Inhaltlich bekräftigte Edtstadler die unter Ex-Kanzler Sebastian Kurz (ÖVP) vorgegebene europapolitische Linie, nämlich dass es in vielen Bereichen "mehr Vergemeinschaftung als bisher" brauche, aber "all jene Probleme, die besser in den Mitgliedsstaaten gelöst werden können, (...) auch in der nationalen Verantwortung bleiben" sollten. Die von Bürgern, Zivilgesellschaft und Wirtschaft geäußerten Ideen "geben die Richtung vor, in die sich die EU entwickeln muss. Daraus abgeleitete tatsächliche Reformen auf europäischer Ebene suchen wir bis heute aber vergebens", beklagte Edtstadler.
Die Europaministerin skizzierte daher ausführlich eigene Vorschläge. Zunächst sollte Europa "seine eigenen Interessen in den Vordergrund stellen", forderte sie etwa einen Ausbau der europäischen Verteidigung, einen funktionierenden Außengrenzschutz und neuen Elan im Erweiterungsprozess, um etwa dem Einfluss von Moskau und Peking in Europa entgegenzutreten.
Edtstadler stellte sich hinter eine EU-Annäherung der Ukraine und bezeichnete diese als "ein wichtiges Signal". Doch müssten auch am Westbalkan entsprechende Schritte gesetzt werden. "Wenn wir der Ukraine Grünes Licht geben wollen, dann muss es auch Grünes Licht für Albanien und Nordmazedonien geben. Wenn die Ukraine Kandidatenstatus bekommen soll, dann sollte auch Bosnien-Herzegowina Kandidatenstatus erhalten", forderte Edtstadler.
Im Wirtschaftsbereich bekräftigte Edtstadler die Kritik an der EU-Bürokratie. "Unser Anspruch muss sein, Weltmeister der Innovation, Champion der Wertschöpfung und damit Vorreiter für höchste Lebensqualität zu sein. Aktuell sind wir Weltmeister der Überregulierung." Die EU müsse sich "an den Chancen orientieren und nicht an den Risiken", forderte sie etwa einen Abbau bestehender Barrieren im Binnenmarkt, die Stärkung des Kapitalmarkts sowie ein "europaweites Bekenntnis zur Verhinderung von 'Gold-Plating'", also dass Mitgliedsstaaten höhere Schutzstandards haben als in den EU-Richtlinien vorgegeben.

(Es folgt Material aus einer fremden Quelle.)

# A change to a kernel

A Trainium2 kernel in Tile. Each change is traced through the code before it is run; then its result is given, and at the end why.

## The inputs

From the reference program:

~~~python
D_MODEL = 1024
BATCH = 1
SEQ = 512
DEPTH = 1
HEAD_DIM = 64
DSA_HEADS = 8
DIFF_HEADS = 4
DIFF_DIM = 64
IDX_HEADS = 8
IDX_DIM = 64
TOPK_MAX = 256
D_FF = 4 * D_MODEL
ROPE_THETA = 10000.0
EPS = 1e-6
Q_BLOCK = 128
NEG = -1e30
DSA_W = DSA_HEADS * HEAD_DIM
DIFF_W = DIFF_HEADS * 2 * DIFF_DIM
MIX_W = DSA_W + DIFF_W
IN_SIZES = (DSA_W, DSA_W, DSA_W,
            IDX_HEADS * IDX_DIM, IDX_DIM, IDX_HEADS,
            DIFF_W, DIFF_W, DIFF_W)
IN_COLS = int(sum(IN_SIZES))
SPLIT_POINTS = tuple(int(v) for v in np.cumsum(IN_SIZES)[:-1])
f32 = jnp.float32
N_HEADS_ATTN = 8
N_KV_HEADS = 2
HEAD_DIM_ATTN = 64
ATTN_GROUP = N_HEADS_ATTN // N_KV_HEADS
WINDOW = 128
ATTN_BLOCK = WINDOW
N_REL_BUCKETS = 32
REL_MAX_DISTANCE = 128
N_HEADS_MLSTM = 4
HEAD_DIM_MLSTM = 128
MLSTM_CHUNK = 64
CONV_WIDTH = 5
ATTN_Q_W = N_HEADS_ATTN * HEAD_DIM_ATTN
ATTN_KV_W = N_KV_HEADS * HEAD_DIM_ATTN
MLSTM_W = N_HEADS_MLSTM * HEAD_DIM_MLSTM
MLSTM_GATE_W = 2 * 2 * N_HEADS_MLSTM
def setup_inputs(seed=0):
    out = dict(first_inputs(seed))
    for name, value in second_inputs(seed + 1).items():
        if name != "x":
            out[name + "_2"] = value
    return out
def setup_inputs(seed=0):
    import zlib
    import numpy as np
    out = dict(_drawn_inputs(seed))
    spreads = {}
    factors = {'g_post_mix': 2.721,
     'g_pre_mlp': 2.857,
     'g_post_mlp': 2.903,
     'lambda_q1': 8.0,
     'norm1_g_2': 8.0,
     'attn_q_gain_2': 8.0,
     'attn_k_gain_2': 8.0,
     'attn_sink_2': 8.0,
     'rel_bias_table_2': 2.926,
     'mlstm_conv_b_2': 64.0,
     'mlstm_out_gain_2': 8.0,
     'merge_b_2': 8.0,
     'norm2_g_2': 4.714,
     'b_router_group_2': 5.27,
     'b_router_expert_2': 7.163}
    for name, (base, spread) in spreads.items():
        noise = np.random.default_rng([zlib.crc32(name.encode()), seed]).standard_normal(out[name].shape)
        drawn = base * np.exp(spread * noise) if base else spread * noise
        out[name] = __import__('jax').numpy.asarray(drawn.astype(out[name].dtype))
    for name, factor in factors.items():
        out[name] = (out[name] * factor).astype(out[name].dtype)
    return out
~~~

Edtstadler sprach sich auch für eine Flexibilisierung des europäischen Arbeitsmarktes, etwa zur Erleichterung von länderübergreifendem Remote Work, aus. Zudem sollen die Einwanderungsmöglichkeiten für Fachkräfte erleichtert werden. Finanzpolitisch pochte sie auf die Einhaltung der Maastricht-Kriterien, richtete aber auch einen Appell an die Europäische Zentralbank, angesichts der hohen Inflation ihre Null-Zins-Politik zu überdenken. "Gefordert ist auch die Europäische Zentralbank. Bei mittlerweile acht Prozent Inflation sind wir weit weg vom Ziel der zwei Prozent", sagte sie in Richtung der Frankfurter Währungshüter.
Institutionell sprach sich Edtstadler für eine rechtliche Verankerung des bisher nur informell praktizierten Spitzenkandidatensystems bei der EU-Wahl aus. Weiterhin solle jedes Land seinen EU-Kommissar haben und sich das Europaparlament "endlich auf einen einzigen ständigen Sitz in Straßburg oder Brüssel festlegen". Im Streit um Verletzungen der EU-Grundwerte forderte Edtstadler "eine Verankerung der Rechtsstaatskonditionalität in den EU-Verträgen". In den Artikel-7-Verfahren (gegen Polen und Ungarn) müsse man "proaktiv" Lösungen suchen und "die festgefahrene Situation mit Verständnis für alle Seiten auflösen".
In einer anschließenden Diskussion mit Ex-Bundeskanzler Wolfgang Schüssel (ÖVP) räumte Edtstadler ein, dass sich nicht alle Vorschläge werden umsetzen lassen, und verwies diesbezüglich auf das Einstimmigkeitserfordernis. Sie betonte, dass das Ende der Zukunftskonferenz "erst der Anfang" sei, und nun umgesetzt werden müsse. Schüssel zeigte sich skeptisch zur Idee, nun einen formellen Konvent einzuberufen. Man sollte sich vielmehr darauf konzentrieren, was man "im Rahmen der geltenden Verträge machen" könne. Zugleich plädierte er mit Blick auf Rechtsstaatssünder wie Ungarn dafür, dass die EU angesichts der jetzigen "Außenbedrohungen" versuche, die inneren Spannungen zu mildern, statt sie zu verstärken.